Dry Skin: Here Comes Shea Butter!

Shea butter is WONDERFUL for dry, cracked, chapped, weather-burnt and aging skin. It will give you the moisture you’ve been lacking as it is an incredible emollient PACKED with healing benefits. The best thing is that it is a natural ingredient that has been made using processes that don’t involve a laboratory. Check this video to see how African communities make shea butter from the nut.

So, that’s already a big, big bonus. A natural ingredient made by using natural processes by communities that have traditionally been benefiting from going as back as the 14th century.

Shea butter is a must on most of my skincare. It adds texture (viscosity), consistency (stability) and fat (hardness) to my cosmetics.
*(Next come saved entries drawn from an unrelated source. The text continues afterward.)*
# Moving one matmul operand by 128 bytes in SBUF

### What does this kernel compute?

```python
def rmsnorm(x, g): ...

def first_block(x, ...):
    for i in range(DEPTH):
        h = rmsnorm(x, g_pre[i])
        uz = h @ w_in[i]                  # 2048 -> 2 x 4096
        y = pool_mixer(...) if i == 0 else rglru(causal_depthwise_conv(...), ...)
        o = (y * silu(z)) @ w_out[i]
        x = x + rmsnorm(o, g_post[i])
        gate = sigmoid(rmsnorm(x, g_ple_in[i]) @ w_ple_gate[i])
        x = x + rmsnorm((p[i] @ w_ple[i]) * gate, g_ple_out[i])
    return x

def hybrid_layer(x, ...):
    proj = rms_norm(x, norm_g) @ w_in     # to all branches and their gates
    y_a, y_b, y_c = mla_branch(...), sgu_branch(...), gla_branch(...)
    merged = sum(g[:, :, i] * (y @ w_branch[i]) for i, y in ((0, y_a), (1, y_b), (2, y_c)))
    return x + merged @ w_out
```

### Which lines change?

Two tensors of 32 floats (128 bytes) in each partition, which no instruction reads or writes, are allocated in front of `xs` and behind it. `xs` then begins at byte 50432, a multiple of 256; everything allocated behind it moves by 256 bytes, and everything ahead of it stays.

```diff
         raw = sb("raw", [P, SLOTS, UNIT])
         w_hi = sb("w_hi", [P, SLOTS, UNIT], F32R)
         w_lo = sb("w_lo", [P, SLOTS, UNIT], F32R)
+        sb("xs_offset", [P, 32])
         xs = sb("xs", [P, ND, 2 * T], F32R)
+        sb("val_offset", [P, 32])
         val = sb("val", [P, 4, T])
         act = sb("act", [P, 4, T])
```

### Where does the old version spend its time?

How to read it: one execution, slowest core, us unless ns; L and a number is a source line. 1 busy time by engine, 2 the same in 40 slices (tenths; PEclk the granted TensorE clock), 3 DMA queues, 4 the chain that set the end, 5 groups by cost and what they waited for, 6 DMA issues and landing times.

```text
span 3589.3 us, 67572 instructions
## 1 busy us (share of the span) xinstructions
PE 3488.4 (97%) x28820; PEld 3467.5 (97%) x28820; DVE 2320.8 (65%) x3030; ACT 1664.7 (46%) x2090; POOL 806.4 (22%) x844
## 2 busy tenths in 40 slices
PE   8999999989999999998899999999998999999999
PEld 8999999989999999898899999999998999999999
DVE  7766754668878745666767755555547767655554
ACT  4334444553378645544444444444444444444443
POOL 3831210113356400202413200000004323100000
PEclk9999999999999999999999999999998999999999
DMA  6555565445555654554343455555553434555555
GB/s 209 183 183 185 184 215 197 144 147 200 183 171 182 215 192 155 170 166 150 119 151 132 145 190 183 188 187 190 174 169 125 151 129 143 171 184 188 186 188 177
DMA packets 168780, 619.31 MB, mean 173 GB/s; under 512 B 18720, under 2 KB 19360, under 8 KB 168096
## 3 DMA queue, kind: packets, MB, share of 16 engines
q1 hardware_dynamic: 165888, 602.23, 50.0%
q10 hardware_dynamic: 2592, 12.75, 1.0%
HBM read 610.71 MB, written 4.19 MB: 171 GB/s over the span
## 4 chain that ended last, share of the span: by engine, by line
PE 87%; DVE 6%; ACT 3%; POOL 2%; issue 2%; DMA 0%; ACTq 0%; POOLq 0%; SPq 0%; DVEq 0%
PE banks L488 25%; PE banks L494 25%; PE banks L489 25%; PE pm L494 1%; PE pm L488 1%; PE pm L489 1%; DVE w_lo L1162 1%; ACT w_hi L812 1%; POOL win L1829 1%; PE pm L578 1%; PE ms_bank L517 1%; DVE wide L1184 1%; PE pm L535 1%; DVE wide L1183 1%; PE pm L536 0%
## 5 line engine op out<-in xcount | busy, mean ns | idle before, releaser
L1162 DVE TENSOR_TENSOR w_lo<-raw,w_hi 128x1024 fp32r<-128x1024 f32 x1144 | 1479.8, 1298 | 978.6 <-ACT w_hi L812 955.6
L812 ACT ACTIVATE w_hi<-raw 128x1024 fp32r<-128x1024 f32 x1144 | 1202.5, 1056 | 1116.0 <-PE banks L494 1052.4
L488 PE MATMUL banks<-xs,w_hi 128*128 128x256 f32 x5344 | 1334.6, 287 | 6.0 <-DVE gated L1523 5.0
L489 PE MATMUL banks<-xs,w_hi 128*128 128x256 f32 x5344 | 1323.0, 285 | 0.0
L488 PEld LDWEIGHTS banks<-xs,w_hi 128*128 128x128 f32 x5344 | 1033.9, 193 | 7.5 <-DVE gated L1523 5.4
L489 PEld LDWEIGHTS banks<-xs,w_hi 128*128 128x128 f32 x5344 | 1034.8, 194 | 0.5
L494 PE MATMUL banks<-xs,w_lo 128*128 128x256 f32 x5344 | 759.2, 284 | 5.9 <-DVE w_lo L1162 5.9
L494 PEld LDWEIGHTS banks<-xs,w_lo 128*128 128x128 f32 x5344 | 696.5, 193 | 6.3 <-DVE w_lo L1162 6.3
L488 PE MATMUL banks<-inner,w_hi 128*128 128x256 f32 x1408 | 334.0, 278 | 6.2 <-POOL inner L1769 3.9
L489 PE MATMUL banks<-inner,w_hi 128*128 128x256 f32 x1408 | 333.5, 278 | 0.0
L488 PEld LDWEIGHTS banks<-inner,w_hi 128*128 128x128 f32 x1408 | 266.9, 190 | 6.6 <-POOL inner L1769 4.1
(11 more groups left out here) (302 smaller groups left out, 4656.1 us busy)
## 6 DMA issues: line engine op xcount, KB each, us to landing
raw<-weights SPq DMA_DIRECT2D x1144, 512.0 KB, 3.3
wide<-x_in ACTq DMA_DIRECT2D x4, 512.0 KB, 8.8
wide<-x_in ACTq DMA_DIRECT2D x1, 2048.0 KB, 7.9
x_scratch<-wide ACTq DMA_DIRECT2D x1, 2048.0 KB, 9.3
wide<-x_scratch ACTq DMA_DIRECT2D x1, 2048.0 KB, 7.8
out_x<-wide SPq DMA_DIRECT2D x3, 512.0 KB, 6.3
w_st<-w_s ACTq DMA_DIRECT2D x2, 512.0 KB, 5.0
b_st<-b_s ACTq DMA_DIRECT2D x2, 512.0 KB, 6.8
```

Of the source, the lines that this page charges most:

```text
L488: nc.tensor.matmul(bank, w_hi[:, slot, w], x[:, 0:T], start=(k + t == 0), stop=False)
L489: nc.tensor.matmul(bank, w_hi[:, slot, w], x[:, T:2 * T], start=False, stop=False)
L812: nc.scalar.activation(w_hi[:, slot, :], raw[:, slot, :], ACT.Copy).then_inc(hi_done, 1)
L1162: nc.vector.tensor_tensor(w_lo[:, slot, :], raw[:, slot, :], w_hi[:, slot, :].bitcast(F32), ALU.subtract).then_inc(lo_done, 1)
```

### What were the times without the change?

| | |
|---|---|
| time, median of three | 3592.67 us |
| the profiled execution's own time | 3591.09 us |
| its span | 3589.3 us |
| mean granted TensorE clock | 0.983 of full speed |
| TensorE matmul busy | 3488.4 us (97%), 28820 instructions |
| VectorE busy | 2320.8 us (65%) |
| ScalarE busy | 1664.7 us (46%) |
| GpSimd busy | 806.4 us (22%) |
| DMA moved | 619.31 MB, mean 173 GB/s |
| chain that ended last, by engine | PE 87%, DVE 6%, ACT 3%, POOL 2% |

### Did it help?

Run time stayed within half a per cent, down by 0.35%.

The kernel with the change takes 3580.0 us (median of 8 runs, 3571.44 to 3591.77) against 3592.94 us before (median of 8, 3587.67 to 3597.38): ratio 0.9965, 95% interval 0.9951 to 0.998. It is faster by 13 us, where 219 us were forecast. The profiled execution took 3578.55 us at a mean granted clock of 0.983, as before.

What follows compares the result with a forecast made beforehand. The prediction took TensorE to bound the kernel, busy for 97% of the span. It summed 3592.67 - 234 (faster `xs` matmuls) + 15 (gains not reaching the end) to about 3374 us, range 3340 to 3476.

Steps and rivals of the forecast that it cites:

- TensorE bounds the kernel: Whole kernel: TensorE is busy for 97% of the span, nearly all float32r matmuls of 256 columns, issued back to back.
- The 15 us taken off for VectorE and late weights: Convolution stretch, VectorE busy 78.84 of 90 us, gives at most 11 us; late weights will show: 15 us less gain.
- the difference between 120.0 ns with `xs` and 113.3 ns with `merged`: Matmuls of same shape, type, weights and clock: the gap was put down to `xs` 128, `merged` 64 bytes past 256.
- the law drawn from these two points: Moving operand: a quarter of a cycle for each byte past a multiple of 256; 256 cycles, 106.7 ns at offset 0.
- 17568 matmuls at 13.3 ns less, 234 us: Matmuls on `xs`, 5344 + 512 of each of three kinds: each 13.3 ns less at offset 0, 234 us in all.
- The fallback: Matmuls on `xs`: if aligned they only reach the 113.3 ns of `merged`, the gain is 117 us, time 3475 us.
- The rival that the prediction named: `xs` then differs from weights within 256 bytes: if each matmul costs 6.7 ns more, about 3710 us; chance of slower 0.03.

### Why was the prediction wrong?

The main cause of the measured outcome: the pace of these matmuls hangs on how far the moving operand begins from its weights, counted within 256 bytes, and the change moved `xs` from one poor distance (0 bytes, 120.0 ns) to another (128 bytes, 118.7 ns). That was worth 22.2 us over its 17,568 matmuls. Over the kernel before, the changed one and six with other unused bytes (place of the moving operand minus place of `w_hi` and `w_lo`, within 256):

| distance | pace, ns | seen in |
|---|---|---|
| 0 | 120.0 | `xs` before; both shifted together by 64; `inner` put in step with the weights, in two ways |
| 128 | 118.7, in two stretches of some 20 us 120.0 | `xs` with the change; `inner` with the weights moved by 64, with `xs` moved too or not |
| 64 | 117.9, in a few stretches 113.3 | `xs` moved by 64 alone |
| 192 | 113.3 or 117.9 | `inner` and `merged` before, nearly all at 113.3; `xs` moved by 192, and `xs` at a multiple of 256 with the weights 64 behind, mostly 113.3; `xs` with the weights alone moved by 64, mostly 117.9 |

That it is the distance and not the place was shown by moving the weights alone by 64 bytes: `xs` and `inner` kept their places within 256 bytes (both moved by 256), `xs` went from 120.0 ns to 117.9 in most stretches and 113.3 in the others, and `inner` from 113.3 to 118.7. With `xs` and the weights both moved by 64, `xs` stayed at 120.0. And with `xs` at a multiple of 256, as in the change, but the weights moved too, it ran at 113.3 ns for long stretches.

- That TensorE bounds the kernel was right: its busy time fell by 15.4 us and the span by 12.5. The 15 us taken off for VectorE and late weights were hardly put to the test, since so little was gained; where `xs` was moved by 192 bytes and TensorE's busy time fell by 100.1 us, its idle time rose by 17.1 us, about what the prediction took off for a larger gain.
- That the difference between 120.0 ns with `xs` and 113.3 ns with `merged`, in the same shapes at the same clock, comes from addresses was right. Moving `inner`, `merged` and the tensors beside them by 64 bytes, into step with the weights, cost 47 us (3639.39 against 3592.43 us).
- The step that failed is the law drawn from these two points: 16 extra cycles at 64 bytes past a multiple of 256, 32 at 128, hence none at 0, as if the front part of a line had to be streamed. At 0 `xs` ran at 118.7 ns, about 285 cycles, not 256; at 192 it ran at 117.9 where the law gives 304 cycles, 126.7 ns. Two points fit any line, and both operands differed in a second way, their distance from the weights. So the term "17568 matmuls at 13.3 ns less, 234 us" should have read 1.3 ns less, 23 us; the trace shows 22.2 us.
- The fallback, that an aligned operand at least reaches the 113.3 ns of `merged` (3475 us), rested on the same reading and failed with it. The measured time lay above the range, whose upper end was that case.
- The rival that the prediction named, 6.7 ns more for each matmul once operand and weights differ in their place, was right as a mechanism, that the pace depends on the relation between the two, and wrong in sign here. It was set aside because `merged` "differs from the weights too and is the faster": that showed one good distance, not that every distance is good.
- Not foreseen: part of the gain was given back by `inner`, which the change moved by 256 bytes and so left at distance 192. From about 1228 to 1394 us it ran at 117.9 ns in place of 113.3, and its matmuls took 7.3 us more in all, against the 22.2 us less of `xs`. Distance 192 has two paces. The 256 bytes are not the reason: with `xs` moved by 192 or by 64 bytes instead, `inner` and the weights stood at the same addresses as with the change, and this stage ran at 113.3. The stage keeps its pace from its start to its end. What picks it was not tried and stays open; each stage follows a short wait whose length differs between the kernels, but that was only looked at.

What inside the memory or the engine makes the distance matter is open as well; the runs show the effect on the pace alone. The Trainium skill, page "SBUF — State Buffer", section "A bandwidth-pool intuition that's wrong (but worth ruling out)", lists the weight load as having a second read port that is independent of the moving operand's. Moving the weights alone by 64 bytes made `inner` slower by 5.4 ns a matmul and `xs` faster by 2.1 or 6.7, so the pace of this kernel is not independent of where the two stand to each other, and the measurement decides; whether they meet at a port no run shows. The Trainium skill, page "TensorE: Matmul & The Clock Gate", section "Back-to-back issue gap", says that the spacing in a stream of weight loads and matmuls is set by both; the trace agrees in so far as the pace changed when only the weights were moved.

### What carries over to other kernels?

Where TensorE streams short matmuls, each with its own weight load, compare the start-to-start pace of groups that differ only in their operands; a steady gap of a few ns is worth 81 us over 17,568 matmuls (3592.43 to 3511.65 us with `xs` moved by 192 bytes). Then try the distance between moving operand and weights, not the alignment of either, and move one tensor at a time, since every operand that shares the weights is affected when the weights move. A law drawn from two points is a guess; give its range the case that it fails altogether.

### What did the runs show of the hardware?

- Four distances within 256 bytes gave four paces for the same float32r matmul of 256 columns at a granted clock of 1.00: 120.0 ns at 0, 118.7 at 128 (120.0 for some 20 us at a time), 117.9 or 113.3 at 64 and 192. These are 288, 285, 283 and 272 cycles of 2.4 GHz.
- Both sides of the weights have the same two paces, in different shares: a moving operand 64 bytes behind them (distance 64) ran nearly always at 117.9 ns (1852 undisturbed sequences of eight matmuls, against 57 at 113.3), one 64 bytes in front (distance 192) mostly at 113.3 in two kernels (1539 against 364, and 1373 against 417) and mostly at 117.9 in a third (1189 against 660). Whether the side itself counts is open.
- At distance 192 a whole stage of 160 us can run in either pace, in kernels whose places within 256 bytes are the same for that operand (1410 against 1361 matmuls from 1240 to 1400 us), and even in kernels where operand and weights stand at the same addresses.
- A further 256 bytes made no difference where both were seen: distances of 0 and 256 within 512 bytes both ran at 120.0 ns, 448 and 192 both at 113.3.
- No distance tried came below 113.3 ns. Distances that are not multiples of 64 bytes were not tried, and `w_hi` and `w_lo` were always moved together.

I use it at 33% on my lip balm and balms in general, at 3% on my body lotion, at around 2 or 3% for face creams, hair conditioner, etc). If my skin is feeling dry I’ll warm it up in the palm of my hand and mix it with my existing skincare and apply. If my lips are really sore or dry or cracked I’ll apply directly over my lips, making it a lip balm on its own. Knuckles in the winter… her comes shea butter. Elbows, dry soles, any dry patches… here comes, safely, shea butter to the rescue.

I adore the butter. I’ve written about it extensively on my website and I’ll probably keep writing about it in the future. Why? This ingredient has everything you would ever want if you suffer from skin that’s on the dryer side (including eczema, psoriasis and dermatitis).

The benefits of moisturizers containing shea butter have been studied in atopic dermatitis/eczema populations. The clinical efficacy and acceptability of a shea butter-containing moisturizer was investigated in pediatric patients with atopic dermatitis over 4 weeks and reported general acceptability as “very good” or “good” in 74% of the 34 patients recruited. This group demonstrated a significant reduction in mean pruritus score and a significant mean improvement in Children’s Dermatology Life Quality index. In another study, an over-the-counter shea butter-containing moisturizer was shown to significantly improve the signs and symptoms of mild-to-moderate body eczema in adults after 2 weeks.

NCBI

If you’re worried about nut allergies Anaphylaxis Campaign recommends you buy refined shea butter and you should be fine. 

Scientific investigations have found that refined shea nut butter does not pose any known or likely allergy risk to consumers, including those with peanut or tree nut allergies. 

Anaphylaxis Campaign

So far, so good. The butter will nourish, protect and regenerate your skin (see benefits below in bulleted points). Has it got a downside? Well, on its own it can feel too greasy on your skin (butters in general are thicker than lotions and creams as they don’t contain any water themselves). It will melt on contact with your body heat and you can instantly benefit from the softness and smoothness it provides. Any dry or rough patches will instantly feel the relief the butter offers.

To Use On Its Own OR In A Product?

If you’re wondering how to incorporate this ingredient into your skincare routine I think I have you covered.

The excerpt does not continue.